Knut Vaage: VESLEFRIKK

One act opera adaptation of the Norwegian folk tale Veslefrikk and the Fiddle

Libretto by Torgeir REBOLLEDO PEDERSEN

 

Competition roles:

Veslefrikk (lyric soprano):                                        Iulia VACARU (Romania)

Don O’Day / King O’Night ( bass-baritone):            Alexander POLKOVNIKOV (Russia)

 

 

Other cast:

Worker/Dusker                                                      Ragnhild Eide AKSLEN

Worker/Dusker                                                      Janna Vettergren

Worker/Dusker                                                      Hilde Veslemøy Hagen

Worker/Customer/Crow                                         Ole Marius RYAN

Worker/Customer/Crow                                         Per Andreas Tønder

Worker/Customer/Crow                                         Erlend TVINNEREIM

 

 

With: BIT20 Ensemble

Conductor: Peter Szilvay

Set design: Izsák Lili

Costume design: Nagy Fruzsina


Director: Alföldi Róbert

 

 

Performed in Norwegian with Hungarian and English supertitles.

 

Produced by Den Nye Opera in collaboration with AdOpera! and Armel Opera Competition & Festival.

 

 

Knut VAAGE, born 1961, lives in Bergen where he works as a composer. He graduated as a pianist and composer from the Grieg Academy in Bergen. From the Norwegian Academy of Music he has received a professional certificate as a lecturer in composition. Vaage has worked in different styles of music, though concentrating on improvised and contemporary music. Many of Vaage's projects have investigated the boundaries between improvisation and composed music.Vaage's output ranges from symphonic works and opera to solo pieces. His music is frequently performed at concerts and festivals in Norway and abroad. Vaage’s instrumental works include Transit, commissioned by the French Ministry of Culture and premiered by Ensemble Court-circuit; Movements for major sinfonietta, commissioned and premiered by the BIT20 Ensemble; Continue, commissioned and premiered by the Stavanger Symphony Orchestra; Chaconne, Hokkaido Gardens and Tjat, premiered by the Bergen Philharmonic Orchestra.Vaage has also written a number of vocal works and works for the stage. His first opera Someone is Going to Come, was based on Jon Fosse's play with the same name. It was premiered by Opera Vest at the Ultima Oslo Contemporary Music Festival in 2000 and achieved good national and international acclaim. The opera has been released on CD. Ongoing projects include a full scale opera commissioned by the Norwegian National Opera & Ballet, developed with the librettist Torgeir Rebolledo Pedersen, who also wrote the libretto for Veslefrikk.


 

SYNOPSiS:

With their hungry and screeching ”conversation” three crows introduce Veslefrikk's Land of Twilight.
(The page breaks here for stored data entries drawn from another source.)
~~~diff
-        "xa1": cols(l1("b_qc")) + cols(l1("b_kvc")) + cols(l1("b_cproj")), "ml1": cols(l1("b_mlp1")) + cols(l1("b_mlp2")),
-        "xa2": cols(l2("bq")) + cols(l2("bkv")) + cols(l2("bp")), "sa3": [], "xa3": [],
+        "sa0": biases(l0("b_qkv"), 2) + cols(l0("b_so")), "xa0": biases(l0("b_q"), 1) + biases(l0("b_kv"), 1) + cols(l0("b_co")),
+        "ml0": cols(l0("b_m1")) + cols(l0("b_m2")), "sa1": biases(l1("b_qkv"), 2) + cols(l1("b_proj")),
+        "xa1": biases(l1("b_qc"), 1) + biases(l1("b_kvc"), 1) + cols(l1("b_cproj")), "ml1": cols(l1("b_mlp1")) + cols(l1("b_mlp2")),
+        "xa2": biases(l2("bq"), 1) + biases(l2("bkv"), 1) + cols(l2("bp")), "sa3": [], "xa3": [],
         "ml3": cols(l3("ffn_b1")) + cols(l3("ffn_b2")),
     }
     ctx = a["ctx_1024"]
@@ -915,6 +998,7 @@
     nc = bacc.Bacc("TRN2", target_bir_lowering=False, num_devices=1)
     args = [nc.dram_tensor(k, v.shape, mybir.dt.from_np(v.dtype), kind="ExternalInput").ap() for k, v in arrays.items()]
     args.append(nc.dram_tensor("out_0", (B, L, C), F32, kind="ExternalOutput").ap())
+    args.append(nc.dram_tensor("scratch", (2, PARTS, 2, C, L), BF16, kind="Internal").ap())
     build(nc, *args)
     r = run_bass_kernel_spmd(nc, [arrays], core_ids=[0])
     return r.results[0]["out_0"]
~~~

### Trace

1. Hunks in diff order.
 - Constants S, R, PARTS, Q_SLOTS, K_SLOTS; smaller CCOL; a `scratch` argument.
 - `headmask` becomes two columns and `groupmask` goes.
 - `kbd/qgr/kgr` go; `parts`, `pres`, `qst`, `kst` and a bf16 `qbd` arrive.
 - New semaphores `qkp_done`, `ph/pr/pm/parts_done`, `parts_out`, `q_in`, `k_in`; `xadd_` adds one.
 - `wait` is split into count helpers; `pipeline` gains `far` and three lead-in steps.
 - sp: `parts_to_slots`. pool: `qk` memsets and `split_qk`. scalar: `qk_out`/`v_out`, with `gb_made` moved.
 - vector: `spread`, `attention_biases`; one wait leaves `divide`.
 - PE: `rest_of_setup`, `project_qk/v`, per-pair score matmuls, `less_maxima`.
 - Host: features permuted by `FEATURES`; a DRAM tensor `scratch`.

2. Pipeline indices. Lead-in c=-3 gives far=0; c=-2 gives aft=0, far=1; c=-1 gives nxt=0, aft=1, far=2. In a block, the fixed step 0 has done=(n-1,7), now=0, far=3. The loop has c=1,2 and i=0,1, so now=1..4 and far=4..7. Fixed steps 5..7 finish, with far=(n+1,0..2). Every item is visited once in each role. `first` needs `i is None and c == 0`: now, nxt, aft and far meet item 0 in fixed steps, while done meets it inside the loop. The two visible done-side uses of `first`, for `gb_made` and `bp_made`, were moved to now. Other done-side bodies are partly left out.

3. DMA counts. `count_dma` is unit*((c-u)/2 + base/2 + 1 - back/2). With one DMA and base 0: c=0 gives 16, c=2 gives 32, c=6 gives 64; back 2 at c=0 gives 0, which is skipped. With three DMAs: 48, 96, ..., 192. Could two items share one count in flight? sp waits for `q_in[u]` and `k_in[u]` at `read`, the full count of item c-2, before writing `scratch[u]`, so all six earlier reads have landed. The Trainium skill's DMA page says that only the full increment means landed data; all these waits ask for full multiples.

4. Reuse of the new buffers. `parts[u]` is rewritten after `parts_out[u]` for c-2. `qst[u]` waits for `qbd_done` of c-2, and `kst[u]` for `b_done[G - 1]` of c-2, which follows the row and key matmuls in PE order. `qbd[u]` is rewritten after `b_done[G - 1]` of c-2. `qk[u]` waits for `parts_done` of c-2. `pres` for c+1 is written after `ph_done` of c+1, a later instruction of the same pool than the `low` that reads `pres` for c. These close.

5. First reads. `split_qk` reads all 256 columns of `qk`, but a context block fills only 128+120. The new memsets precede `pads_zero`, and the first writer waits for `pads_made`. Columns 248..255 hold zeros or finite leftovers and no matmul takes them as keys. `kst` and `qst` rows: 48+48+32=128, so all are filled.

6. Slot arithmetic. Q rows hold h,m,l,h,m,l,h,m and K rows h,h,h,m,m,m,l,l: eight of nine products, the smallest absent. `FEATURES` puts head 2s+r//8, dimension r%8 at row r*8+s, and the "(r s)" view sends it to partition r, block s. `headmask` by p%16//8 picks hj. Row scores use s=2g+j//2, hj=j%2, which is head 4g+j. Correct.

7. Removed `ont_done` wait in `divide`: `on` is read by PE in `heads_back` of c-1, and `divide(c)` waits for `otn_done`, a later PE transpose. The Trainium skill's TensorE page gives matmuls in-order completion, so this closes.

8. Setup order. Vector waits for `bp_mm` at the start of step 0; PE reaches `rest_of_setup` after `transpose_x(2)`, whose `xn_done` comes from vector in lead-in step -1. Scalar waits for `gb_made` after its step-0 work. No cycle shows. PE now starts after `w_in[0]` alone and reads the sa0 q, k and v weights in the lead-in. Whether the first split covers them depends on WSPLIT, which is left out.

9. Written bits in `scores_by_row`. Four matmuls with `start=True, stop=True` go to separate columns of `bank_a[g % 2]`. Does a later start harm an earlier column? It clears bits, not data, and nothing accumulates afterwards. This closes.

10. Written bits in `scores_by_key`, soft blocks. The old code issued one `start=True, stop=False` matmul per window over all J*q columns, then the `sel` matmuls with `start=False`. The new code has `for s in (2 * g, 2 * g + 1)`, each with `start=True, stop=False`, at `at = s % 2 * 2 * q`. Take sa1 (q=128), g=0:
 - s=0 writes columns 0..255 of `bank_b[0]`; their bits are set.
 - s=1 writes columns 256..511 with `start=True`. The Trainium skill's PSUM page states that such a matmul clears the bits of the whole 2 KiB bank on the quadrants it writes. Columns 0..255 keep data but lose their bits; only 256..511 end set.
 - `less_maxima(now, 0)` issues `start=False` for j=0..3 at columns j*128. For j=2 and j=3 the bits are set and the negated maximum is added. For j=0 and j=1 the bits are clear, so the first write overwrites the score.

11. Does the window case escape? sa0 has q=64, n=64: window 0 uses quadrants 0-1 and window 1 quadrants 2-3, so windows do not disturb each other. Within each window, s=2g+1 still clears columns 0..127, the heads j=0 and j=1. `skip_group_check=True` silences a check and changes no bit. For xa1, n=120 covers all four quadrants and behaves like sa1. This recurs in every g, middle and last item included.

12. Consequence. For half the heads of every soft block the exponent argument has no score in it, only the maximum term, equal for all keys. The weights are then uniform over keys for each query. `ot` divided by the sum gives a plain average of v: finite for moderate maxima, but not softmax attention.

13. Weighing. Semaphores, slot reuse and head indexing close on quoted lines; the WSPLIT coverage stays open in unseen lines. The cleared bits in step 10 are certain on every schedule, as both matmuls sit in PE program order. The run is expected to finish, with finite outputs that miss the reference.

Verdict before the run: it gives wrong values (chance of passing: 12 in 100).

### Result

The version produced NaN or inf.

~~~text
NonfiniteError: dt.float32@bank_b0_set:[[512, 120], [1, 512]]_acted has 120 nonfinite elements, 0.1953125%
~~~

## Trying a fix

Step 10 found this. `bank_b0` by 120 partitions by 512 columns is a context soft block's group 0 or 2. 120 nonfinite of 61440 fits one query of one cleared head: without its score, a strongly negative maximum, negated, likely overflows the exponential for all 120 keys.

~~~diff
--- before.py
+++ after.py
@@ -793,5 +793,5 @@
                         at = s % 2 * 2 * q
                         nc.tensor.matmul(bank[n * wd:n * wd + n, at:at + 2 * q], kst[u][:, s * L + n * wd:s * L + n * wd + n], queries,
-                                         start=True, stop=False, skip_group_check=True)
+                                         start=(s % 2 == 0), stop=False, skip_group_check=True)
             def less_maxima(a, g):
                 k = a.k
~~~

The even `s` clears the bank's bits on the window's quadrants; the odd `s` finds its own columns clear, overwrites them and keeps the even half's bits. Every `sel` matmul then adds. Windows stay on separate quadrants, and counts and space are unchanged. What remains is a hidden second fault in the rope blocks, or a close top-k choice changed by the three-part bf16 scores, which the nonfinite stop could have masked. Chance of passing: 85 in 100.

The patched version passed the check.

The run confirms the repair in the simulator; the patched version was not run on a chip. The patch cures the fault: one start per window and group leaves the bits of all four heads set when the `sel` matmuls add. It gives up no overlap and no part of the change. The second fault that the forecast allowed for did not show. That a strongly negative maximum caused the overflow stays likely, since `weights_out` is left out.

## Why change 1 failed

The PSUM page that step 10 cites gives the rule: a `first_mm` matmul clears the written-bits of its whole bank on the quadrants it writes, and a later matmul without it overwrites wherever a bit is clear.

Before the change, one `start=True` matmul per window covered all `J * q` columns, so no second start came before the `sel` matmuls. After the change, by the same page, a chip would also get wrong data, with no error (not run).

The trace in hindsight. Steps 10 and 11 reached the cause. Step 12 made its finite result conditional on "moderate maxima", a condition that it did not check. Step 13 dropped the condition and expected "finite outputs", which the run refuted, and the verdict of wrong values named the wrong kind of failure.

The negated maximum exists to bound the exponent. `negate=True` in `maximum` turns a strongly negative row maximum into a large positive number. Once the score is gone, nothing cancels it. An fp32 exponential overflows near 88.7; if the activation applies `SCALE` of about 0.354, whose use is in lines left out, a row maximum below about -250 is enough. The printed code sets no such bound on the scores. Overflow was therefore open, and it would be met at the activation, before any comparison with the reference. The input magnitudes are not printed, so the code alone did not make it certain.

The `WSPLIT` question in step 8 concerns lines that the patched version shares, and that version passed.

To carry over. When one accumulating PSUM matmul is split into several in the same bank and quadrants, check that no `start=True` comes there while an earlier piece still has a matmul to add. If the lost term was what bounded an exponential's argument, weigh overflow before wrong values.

What they now most deserve, the crows proclaim, is a raw bloody steak. They expect their employer to provide them with this immediately. His name is Don O’ Day, the manager of the doll factory where our heroine Veslefrikk works while dreaming secretly of a fiddle. Veslefrikk works together with other unhappy children and young people. They all dream of becoming free, while Don hangs over them to make sure no one’s up to any mischief. Despite the strict control, the children manage to escape led by Veslefrikk: they sneak out one night with a load of dolls meant for export to the north. Though his entire workforce has escaped, Don is by no means at a loss for new plans and visions. Inspired by his crows, Don shifts the focus from day to night; Don O’Day becomes King O’ Night. And the factory? It will be a nightclub!

 

Elsewhere in the Land of Twilight we meet the fugitive Veslefrikk, who meets three strange creatures: the Duskers. One of them has no mouth, the other is missing both eyes, and the third lacks ears. How did this come about? Yes, it is the crows' fault. They stole mouth, eyes and ears and gave them to Don who used them all for doll production in the factory. Miraculously, a cuckoo lands in a tree bringing with it a magic fiddle. By playing the fiddle, Veslefrikk manages to give the Duskers back their voice, vision and hearing.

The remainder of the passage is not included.